The present study establishes normative values for an infection surveillance following transsphenoidal pituitary surgery. CRP, a convenient and reasonable priced parameter, is affected by the procedure for the first postoperative week. IL-6 is more robust and allows a close monitoring on the expense of additional pricing. ESR, WBC and LBP are sustained affected by surgery, and do not offer any advantage. Since no infections were observed, we were unable to calculate the respective sensitivity and specificity.

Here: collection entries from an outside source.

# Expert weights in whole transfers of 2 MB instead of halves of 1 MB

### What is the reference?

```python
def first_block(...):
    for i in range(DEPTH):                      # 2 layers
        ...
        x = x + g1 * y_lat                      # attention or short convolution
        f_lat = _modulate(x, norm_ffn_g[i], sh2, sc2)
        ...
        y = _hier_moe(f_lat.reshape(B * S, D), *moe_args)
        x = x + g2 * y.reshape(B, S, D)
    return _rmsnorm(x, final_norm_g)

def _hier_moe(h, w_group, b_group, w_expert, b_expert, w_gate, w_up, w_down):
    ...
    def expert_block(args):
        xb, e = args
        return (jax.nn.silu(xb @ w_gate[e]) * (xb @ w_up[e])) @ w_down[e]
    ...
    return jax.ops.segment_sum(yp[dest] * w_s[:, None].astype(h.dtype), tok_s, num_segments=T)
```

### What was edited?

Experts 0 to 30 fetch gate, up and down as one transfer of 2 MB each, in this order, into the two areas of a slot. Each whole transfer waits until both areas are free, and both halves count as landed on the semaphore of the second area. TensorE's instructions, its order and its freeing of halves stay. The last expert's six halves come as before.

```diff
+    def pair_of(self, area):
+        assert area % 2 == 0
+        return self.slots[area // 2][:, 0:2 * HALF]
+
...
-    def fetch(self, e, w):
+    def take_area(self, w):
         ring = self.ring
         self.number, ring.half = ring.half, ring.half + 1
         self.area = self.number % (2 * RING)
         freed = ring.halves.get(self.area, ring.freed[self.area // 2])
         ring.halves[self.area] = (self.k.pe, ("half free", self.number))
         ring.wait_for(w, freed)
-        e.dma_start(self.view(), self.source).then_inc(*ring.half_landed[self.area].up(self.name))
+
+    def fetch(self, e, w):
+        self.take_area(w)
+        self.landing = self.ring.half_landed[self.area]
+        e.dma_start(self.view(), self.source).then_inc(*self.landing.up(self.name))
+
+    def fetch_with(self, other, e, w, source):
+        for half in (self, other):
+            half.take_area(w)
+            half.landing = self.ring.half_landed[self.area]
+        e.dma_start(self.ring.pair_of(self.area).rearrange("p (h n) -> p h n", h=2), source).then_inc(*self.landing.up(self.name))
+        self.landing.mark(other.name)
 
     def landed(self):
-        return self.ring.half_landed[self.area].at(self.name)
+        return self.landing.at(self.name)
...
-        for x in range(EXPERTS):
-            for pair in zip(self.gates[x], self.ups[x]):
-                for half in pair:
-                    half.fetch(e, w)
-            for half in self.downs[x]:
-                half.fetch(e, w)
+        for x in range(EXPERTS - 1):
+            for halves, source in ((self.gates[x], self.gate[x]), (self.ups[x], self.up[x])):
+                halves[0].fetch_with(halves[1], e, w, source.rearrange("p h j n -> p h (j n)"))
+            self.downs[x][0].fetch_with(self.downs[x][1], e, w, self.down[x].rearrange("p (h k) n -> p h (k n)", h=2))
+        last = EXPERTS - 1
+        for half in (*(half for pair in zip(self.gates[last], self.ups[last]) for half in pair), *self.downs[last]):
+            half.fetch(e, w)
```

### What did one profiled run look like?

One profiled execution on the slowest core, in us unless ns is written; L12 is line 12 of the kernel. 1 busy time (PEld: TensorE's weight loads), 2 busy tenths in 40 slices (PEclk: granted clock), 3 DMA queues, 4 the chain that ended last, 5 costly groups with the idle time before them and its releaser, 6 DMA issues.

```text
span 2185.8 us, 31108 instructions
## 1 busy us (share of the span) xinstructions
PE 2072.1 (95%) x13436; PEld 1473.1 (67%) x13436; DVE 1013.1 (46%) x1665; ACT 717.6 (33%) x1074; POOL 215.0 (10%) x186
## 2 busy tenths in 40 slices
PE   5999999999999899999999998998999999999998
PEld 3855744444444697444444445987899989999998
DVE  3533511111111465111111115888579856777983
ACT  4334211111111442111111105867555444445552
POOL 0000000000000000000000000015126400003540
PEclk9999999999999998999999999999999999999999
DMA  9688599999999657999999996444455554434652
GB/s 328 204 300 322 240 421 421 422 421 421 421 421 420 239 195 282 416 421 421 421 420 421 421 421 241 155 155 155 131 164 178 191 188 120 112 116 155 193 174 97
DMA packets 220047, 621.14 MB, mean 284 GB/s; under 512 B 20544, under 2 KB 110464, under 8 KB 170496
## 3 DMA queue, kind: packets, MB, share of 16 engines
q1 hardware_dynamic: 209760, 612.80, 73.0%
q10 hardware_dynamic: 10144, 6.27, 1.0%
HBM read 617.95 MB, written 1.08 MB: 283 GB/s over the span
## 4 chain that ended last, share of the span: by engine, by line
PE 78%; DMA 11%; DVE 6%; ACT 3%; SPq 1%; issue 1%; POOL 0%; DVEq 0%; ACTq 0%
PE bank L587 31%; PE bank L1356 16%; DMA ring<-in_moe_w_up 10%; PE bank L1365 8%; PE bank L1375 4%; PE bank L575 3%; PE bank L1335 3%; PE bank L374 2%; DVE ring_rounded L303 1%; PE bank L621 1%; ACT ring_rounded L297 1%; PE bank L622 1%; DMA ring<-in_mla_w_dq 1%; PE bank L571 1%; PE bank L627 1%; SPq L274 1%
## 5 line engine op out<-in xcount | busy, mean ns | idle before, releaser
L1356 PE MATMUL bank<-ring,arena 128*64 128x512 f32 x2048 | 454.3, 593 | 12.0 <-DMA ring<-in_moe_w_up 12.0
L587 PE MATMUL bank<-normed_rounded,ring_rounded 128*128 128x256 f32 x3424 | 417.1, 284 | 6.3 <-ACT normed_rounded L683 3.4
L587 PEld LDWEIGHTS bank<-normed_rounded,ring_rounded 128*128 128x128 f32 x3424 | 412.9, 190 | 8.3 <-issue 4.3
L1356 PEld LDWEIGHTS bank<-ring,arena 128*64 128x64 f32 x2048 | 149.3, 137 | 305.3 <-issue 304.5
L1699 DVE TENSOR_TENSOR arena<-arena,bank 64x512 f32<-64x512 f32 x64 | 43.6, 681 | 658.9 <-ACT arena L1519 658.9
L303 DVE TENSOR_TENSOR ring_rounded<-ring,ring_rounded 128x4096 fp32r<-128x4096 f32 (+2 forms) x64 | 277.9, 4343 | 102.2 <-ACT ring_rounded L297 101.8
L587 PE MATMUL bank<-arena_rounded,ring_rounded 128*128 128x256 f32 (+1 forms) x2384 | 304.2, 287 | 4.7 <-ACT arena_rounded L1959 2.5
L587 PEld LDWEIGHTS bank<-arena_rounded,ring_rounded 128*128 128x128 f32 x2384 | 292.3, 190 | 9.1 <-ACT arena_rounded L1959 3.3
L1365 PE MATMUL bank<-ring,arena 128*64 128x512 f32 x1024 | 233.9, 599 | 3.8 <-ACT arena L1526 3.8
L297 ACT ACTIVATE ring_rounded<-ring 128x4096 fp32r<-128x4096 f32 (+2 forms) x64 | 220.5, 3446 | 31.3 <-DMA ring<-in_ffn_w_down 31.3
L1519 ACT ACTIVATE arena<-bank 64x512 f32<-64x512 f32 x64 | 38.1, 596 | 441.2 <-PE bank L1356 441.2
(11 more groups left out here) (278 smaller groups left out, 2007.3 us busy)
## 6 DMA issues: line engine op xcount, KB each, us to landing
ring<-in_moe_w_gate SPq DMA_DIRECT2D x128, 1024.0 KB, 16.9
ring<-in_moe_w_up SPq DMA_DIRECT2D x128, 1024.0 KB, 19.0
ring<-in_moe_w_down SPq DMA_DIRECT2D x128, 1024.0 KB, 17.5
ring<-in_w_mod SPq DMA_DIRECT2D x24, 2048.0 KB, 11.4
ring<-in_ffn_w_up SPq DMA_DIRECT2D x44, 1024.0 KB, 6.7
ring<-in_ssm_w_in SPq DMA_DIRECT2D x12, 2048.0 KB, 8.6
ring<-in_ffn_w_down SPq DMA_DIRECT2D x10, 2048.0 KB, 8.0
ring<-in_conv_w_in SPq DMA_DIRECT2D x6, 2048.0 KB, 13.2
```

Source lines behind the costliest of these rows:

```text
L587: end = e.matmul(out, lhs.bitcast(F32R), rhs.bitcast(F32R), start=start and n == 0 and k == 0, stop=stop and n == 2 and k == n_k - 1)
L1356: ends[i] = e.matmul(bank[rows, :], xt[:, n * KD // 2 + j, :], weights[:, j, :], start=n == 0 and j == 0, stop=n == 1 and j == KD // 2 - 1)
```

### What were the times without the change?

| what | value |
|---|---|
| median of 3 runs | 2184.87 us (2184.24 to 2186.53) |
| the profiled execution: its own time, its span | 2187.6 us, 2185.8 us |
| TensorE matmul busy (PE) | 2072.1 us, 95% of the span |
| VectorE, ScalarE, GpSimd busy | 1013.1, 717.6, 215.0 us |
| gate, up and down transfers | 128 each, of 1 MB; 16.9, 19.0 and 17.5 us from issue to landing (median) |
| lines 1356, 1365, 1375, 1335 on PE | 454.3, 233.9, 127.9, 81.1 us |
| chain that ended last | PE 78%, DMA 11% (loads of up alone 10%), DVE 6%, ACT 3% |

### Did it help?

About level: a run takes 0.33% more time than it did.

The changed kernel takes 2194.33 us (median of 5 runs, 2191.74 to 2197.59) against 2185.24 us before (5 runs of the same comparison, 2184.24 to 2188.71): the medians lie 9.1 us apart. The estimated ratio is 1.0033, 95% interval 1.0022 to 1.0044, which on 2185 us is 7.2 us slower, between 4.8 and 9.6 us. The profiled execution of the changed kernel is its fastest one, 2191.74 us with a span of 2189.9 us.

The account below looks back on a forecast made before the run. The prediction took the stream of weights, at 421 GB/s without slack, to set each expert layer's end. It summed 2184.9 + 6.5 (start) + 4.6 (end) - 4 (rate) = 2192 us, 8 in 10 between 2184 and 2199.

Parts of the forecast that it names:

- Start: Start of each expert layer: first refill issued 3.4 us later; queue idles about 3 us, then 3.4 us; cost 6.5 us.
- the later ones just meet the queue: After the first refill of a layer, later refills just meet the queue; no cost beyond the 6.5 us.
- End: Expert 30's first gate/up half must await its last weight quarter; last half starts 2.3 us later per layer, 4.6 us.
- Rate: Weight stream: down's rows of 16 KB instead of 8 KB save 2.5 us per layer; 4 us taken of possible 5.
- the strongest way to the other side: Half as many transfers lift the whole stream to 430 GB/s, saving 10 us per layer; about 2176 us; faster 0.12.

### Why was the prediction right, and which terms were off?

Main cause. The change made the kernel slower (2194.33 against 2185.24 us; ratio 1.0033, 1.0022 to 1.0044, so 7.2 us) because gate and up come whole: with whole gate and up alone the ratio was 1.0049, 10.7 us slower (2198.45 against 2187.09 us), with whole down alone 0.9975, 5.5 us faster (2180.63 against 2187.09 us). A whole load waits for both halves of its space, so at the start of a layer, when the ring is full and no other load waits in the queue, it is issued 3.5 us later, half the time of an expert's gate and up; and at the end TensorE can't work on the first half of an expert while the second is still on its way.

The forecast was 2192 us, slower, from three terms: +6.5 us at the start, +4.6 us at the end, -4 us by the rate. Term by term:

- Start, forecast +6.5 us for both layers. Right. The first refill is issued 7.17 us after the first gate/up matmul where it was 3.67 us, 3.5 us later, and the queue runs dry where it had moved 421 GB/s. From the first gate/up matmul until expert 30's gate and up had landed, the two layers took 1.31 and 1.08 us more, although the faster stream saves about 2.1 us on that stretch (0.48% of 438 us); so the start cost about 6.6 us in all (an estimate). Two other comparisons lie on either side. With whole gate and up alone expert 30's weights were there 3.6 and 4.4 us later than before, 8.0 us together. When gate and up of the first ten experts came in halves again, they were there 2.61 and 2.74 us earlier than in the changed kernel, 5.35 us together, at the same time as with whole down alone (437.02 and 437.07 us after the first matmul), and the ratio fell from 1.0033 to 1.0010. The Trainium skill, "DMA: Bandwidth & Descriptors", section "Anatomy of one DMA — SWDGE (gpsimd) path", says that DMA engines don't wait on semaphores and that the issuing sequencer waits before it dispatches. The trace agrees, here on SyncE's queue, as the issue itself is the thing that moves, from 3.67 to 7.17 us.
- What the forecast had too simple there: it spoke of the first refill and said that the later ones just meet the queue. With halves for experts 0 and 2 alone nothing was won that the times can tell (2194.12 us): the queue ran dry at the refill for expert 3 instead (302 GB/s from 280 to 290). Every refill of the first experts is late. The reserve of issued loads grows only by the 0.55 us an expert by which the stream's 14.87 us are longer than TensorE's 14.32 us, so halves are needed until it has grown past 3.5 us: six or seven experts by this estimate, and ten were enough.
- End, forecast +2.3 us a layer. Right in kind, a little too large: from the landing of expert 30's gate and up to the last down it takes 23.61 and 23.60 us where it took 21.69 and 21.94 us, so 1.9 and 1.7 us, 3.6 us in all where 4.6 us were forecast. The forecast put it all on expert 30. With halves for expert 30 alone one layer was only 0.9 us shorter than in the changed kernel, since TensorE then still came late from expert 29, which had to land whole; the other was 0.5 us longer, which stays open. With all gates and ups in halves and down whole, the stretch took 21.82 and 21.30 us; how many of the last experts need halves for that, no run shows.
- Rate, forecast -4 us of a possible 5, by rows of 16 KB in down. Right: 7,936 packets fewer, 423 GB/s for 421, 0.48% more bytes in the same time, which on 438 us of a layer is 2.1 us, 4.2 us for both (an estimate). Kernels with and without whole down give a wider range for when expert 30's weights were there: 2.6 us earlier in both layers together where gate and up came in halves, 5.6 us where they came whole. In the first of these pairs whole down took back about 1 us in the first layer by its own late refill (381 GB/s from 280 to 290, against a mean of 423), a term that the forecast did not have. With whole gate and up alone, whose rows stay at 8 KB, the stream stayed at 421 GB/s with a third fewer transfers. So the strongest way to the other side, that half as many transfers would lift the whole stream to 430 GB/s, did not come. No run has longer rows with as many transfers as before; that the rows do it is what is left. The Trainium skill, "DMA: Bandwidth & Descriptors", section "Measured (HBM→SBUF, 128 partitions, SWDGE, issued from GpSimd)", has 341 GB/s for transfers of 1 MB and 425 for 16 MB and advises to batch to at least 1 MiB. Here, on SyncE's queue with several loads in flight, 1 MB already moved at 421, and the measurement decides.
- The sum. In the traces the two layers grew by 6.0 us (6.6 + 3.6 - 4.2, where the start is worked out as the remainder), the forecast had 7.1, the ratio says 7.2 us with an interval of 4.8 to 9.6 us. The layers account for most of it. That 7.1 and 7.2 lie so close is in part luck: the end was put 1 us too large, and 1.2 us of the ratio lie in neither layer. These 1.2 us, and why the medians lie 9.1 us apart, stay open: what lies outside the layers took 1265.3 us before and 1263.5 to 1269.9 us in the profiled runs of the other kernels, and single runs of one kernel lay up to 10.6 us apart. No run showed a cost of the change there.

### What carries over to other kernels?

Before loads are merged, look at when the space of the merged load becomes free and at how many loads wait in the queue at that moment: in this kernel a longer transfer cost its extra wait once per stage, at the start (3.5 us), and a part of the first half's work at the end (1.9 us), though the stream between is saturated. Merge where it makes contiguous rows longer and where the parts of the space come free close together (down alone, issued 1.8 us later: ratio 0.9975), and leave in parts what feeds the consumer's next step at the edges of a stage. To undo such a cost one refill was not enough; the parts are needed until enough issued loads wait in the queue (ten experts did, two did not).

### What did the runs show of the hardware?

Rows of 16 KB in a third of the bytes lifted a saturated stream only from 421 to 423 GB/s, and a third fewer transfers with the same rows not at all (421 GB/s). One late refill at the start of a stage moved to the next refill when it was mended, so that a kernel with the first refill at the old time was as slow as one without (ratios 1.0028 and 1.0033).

经蝶窦手术的主要关注点之一是感染,因为进入垂体的途径存在微生物定植的风险。为了将相关发病率和死亡率降至最低,监测术后感染情况的监测方案至关重要。
在 1 年的时间里,我们分析了 116 例接受择期经蝶窦垂体手术患者的体温(BT)、红细胞沉降率(ESR)、白细胞计数(WBC)、C 反应蛋白(CRP)、白细胞介素 6(IL-6)和脂多糖结合蛋白(LBP)。在入院时、术后第 1 天、第 3 天和第 7 天以及术后 3 个月采集样本。
在 116 例患者中,所有数据均可用。术后第 1 周内无术后感染发生。BT(37.6±0.6,基线 37.0±0.5°C)、WBC(11366±2541,基线 6861±2123/μl)、CRP(25.3±22.6,基线 3.1±6mg/L)、IL-6(12±13,基线 2.7±2.6pg/ml)和 LBP(11.3±4.9,基线 5.7±2.7μg/ml)在术后第 1 天达到峰值(均 p=0.001),而 ESR 在术后第 3 天达到峰值(25±16,基线 13±11mm/h,p=0.001)。BT 和 IL-6 在术后第 3 天恢复正常,CRP 在术后第 7 天恢复正常,而 ESR(23±16mm/h,p=0.001)、WBC(7807±2750/μl,p=0.001)和 LBP(7.3±2.6μg/ml,p=0.028)在术后第 7 天仍升高。
本研究建立了经蝶窦垂体手术后感染监测的参考值。CRP 是一种方便且价格合理的参数,在术后第 1 周受到手术的影响。IL-6 更具稳健性,可以在不增加额外费用的情况下进行密切监测。ESR、WBC 和 LBP 持续受手术影响,没有任何优势。由于没有观察到感染,我们无法计算各自的敏感性和特异性。